From the entries below, gather each line containing the word "carry".

● ● ● ●

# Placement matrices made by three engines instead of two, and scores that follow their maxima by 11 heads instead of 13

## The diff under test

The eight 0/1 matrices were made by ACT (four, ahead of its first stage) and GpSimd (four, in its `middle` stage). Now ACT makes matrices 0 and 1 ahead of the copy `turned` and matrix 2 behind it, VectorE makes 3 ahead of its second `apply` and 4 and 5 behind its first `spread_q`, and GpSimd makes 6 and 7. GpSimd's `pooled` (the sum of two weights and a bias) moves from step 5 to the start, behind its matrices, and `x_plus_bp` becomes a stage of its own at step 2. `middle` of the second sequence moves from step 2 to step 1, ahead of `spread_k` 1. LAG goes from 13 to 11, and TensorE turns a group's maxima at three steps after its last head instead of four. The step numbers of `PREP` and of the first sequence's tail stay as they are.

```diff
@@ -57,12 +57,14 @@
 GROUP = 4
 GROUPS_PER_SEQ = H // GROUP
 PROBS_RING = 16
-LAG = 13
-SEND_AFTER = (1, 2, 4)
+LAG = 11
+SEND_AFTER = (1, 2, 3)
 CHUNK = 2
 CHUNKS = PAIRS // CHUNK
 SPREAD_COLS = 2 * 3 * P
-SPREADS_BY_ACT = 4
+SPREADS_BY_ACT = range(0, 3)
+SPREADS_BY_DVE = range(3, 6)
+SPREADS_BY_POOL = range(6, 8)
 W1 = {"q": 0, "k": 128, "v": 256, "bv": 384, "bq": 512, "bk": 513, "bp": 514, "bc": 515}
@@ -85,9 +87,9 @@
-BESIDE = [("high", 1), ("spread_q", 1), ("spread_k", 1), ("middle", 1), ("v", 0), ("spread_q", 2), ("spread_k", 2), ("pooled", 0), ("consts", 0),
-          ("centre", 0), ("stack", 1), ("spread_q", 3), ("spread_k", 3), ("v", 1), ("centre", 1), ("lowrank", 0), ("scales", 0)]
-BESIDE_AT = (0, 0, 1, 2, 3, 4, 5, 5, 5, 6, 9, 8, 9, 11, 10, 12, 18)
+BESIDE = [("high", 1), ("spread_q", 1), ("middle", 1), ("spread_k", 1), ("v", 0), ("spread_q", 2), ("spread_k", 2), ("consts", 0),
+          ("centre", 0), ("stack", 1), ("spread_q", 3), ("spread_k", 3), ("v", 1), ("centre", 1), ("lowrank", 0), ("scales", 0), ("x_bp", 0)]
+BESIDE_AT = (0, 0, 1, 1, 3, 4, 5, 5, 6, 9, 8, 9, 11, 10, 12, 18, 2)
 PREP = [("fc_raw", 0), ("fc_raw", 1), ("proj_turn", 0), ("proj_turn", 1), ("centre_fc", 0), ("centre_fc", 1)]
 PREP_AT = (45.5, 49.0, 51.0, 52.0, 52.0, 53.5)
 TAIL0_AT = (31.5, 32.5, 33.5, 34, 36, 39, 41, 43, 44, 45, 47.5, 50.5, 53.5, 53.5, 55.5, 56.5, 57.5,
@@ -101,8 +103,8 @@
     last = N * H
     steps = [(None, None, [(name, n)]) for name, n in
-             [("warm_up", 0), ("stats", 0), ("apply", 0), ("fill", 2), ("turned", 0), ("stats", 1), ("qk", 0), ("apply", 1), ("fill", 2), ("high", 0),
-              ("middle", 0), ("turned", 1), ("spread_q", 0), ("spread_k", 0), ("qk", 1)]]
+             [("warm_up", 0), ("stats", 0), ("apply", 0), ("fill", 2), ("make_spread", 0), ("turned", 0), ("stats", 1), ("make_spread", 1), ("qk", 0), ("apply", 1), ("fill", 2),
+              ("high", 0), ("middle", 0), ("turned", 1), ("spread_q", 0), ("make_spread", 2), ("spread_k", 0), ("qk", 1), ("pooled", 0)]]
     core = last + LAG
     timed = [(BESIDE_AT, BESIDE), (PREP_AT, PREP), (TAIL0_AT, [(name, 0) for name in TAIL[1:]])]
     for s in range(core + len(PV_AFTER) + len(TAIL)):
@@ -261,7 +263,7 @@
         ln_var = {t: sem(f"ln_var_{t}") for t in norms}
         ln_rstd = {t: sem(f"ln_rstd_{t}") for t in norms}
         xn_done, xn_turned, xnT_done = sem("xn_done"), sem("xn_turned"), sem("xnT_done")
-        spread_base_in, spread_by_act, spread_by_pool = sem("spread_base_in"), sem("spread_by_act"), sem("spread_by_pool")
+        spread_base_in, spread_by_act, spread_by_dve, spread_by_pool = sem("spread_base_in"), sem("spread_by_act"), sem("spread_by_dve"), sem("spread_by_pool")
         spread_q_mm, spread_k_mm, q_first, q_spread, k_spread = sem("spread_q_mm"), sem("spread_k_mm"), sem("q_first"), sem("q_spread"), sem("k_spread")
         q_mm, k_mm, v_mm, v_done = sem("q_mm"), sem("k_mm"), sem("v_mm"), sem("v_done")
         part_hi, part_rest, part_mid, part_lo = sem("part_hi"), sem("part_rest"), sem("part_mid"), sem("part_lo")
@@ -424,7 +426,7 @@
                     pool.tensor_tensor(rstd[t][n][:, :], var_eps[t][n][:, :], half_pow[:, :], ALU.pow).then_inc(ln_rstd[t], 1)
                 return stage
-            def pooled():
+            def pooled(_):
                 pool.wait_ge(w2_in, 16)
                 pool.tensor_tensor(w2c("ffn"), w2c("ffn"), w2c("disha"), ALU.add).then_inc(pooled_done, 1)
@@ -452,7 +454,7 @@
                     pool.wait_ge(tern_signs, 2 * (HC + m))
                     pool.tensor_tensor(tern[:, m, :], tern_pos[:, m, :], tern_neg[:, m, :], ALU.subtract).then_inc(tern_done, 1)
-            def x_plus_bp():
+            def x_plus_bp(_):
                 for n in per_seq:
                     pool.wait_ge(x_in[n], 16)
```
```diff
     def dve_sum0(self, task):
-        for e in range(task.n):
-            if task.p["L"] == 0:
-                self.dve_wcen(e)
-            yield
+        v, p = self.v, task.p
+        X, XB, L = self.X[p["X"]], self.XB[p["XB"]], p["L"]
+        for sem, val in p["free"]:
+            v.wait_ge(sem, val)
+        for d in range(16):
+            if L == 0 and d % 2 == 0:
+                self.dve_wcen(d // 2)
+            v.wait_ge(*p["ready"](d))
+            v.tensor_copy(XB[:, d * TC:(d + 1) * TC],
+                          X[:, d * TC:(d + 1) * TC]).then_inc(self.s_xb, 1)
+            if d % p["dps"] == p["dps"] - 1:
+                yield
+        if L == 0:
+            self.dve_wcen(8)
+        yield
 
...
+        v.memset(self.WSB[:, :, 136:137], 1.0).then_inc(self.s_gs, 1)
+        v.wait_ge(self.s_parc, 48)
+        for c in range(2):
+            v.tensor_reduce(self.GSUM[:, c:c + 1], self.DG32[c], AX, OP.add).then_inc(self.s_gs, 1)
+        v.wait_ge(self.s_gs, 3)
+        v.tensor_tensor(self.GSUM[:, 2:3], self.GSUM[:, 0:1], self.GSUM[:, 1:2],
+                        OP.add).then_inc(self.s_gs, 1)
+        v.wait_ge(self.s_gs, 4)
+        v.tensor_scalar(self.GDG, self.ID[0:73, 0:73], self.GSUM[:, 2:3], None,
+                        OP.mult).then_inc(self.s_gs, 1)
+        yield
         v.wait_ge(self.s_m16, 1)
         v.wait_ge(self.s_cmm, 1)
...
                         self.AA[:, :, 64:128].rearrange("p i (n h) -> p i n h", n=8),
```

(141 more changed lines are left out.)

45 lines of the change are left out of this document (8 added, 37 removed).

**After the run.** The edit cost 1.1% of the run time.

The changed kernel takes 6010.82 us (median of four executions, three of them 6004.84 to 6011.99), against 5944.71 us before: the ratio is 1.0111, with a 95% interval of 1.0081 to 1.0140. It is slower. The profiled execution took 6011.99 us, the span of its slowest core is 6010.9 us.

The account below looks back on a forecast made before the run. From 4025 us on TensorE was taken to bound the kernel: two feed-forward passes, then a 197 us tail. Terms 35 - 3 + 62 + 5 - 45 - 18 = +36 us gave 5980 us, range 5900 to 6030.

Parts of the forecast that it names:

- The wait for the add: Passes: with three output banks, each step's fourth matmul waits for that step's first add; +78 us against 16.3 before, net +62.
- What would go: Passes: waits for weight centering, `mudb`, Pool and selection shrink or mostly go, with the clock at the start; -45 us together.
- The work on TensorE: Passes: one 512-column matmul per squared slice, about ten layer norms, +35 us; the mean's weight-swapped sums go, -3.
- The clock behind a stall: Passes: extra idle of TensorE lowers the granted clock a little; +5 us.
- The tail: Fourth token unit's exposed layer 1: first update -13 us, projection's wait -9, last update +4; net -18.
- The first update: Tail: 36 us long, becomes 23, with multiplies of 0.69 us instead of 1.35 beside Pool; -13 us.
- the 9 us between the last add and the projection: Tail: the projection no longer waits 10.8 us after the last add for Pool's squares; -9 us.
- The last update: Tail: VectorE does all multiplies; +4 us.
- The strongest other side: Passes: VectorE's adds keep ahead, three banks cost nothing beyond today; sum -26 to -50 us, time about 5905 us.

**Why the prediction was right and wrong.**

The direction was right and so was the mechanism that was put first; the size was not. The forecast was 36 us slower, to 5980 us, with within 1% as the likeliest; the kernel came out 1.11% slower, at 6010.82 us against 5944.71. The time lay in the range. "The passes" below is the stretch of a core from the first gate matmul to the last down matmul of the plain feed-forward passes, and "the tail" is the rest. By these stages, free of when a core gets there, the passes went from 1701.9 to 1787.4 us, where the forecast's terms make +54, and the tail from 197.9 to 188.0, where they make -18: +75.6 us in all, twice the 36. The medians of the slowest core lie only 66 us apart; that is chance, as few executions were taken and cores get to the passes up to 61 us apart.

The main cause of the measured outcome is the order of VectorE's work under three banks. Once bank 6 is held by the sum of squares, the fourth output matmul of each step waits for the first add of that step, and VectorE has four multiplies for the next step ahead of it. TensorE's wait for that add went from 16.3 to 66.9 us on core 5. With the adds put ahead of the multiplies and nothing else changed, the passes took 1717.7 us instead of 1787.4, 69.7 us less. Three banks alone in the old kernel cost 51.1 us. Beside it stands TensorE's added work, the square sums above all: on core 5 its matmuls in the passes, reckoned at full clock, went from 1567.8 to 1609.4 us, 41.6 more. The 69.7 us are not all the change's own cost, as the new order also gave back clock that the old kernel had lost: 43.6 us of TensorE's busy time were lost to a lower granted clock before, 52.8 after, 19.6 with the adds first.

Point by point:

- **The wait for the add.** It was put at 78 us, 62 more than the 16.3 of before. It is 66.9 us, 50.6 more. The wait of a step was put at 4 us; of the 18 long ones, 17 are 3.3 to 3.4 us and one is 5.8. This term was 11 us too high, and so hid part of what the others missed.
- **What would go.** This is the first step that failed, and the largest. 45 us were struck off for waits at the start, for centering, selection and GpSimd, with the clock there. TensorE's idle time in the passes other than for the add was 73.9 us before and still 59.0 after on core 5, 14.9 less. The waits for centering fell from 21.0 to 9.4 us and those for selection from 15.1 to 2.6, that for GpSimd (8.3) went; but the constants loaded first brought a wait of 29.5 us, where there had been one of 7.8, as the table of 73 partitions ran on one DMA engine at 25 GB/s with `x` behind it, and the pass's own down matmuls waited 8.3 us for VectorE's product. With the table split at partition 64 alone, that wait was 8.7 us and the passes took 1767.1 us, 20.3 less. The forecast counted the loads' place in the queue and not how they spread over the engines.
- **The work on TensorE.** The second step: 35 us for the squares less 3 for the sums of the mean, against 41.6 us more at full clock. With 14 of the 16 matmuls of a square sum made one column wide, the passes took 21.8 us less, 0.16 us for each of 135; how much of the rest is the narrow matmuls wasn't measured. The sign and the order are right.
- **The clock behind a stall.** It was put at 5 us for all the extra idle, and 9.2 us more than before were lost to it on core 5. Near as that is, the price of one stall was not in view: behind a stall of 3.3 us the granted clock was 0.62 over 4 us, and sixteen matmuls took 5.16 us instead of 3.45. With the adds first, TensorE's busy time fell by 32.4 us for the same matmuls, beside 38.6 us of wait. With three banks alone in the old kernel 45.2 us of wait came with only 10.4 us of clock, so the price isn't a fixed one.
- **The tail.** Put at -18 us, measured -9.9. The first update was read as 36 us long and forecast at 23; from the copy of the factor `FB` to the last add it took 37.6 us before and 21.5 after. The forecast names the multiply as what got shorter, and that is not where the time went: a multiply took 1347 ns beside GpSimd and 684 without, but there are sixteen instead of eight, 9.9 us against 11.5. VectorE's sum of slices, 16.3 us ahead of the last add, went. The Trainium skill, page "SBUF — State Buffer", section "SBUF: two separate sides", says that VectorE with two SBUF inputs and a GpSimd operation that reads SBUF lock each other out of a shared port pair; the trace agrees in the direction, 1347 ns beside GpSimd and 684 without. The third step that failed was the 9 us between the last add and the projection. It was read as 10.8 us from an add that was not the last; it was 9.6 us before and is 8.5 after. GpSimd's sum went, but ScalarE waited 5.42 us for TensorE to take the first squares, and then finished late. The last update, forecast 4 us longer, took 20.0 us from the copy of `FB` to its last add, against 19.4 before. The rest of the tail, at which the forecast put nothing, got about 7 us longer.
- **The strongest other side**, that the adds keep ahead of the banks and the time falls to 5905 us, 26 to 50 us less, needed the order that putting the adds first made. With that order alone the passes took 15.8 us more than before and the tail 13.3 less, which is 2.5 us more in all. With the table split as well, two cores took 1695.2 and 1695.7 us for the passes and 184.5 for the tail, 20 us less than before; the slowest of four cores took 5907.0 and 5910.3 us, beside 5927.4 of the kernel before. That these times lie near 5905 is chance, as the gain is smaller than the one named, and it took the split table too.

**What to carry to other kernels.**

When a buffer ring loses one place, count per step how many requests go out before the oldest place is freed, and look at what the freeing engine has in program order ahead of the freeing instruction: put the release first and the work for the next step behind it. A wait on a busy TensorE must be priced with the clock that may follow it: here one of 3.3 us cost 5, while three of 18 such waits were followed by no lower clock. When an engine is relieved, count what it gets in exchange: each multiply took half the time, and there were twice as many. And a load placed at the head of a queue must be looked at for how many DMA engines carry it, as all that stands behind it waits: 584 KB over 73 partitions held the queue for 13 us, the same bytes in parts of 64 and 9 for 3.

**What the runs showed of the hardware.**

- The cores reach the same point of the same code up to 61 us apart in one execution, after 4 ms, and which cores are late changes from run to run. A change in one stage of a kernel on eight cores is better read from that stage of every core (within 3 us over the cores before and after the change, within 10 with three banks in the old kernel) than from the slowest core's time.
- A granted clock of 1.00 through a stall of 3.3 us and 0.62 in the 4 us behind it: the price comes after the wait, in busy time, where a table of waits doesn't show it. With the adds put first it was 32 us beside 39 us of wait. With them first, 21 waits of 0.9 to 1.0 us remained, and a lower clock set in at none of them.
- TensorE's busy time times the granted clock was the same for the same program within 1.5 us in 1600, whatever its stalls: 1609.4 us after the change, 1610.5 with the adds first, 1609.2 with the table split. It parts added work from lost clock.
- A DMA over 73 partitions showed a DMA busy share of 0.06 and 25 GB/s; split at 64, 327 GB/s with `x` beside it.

● ● ● ●

- _Answer to the exercise_
**What to carry to other kernels.**
When a buffer ring loses one place, count per step how many requests go out before the oldest place is freed, and look at what the freeing engine has in program order ahead of the freeing instruction: put the release first and the work for the next step behind it. A wait on a busy TensorE must be priced with the clock that may follow it: here one of 3.3 us cost 5, while three of 18 such waits were followed by no lower clock. When an engine is relieved, count what it gets in exchange: each multiply took half the time, and there were twice as many. And a load placed at the head of a queue must be looked at for how many DMA engines carry it, as all that stands behind it waits: 584 KB over 73 partitions held the queue for 13 us, the same bytes in parts of 64 and 9 for 3.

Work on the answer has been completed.